Pour une jeune patiente de 12 ans ayant consulté pour agénésie des latérales le choix a été fait de traiter le problème par orthodontie et implants en place de 12 et 22. La situation après traitement orthodontique est favorable. Une attention particulière est prêtée aux papilles qui sont présentes et dont l’importance est capitale pour le résultat esthétique final. Elles seront préservées tout au long des étapes chirurgicales. En vue occlusale on note l’espace mésio-distal équilibré entre droite et gauche et des concavités vestibulaires qui doivent être corrigées afin de créer un profil esthétique.

Premier temps chirurgical

Augmentation du volume osseux. des lambeaux d’épaisseur totale sont levés afin de mettre en évidence les corticales vestibulaires. Noter les tracés d’incision qui ménagent les papilles proximales. Un matériau de comblement est mis en place (Bio-oss) dans les concavités vestibulaires et protégé par une membrane résorbable (Osseoguard). La prothèse amovible partielle est remise en place, en suppriment la fausse gencive. Elle contribue à mettre en forme la gencive dans la zone augmentée et favorise la délimitation du futur collet des prothèses.

Second temps chirurgical

Mise en place des implants. La patiente est revue après 6 mois pour la mise en place des implants (Biomet 3i Prevail® 3:4/3×11.5 mm). De nouveau les lambeaux préservent les papilles. Les implants sont mis en place en respectant les critères habituels de positionnement; en particulier l’axe d’émergence cingulaire est important pour permettre le transvissage de la prothèse. De ce respect découle la possibilité d’une morphologie prothétique compatible avec la pérennité des tissus de soutien et des papilles. La PAP est réadaptée et remise en place.

Troisième temps chirurgical

Mise en fonction des implants. Après 4 mois la patiente est revue pour la mise en place des prothèses provisoires fixées. Le désenfouissement des implants est réalisé. Des rouleaux conjonctifs vestibulaires permettent l’accès aux vis de couverture des implants tout en augmentant l’épaisseur de la gencive vestibulaire et en préservant les papilles proximales.

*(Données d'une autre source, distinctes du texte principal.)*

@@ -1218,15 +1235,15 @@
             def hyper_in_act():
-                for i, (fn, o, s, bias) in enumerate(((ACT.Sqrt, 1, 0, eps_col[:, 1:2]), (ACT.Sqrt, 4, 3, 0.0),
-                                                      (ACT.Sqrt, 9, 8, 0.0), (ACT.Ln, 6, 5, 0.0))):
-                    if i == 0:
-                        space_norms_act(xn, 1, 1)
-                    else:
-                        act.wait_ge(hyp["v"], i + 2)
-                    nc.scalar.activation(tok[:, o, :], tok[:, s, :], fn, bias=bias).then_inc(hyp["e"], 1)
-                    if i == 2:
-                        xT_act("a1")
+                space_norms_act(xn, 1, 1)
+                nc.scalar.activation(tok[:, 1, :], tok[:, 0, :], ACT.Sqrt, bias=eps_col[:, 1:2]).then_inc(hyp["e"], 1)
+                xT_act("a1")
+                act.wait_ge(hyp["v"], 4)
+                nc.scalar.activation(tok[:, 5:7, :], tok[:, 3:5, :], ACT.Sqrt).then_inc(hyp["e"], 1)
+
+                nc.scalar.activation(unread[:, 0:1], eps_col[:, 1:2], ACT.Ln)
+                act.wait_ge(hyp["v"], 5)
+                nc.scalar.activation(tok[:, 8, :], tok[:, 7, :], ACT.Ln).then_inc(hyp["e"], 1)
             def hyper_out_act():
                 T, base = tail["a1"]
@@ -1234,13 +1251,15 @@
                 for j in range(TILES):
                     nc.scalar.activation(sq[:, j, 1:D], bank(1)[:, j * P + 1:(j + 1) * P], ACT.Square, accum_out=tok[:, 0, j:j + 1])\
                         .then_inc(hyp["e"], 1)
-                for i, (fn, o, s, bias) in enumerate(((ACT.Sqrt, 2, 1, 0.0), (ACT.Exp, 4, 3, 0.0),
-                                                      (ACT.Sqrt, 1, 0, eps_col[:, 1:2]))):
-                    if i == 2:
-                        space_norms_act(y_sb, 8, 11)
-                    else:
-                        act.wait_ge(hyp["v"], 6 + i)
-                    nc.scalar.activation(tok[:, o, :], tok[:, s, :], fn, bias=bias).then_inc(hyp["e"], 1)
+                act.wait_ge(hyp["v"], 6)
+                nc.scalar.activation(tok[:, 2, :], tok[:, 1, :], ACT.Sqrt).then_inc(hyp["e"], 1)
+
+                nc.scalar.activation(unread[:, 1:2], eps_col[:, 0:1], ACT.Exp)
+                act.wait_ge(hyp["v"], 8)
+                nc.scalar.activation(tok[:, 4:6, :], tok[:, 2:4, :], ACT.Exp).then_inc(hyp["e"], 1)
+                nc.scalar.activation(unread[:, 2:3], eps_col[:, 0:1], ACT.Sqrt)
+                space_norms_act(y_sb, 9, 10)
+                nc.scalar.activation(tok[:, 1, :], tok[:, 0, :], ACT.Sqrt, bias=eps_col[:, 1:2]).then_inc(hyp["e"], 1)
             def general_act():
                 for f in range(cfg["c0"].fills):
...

La prothèse transitoire transvissée est placée le jour de l’intervention. Sa forme vestibulaire est l’objet d’une attention particulière au laboratoire (modèle avec fausse gencive). Une concavité vestibulaire est ménagée dans la portion transgingivale afin de préserver l’épaisseur des tissus et leur vascularisation. La vue occlusale des prothèses fixées provisoires montre bien, d’une part la précision de l’axe d’émergence cingulaire, et, d’autre part le gain de volume tissulaire vestibulaire obtenu par la chirurgie. Par ailleurs les papilles sont présentes et favoriseront l’intégration des futures prothèses permanentes dans l’esthétique du sourire. Les radios montrent la situation avec les prothèses fixées transitoires.

Prothèses permanentes

Après dépose des provisoires l’épaisseur de la gencive est bien visible ainsi que le profil d’émergence épais et esthétique. À l’identique des dents temporaires, une concavité vestibulaire de la partie trans-gingivale permet de maintenir le manchon conjonctif obtenu lors des différentes étapes chirurgicales..

Les empreintes sont réalisées et transférées au laboratoire qui élabore un modèle de travail avec fausse gencive amovible.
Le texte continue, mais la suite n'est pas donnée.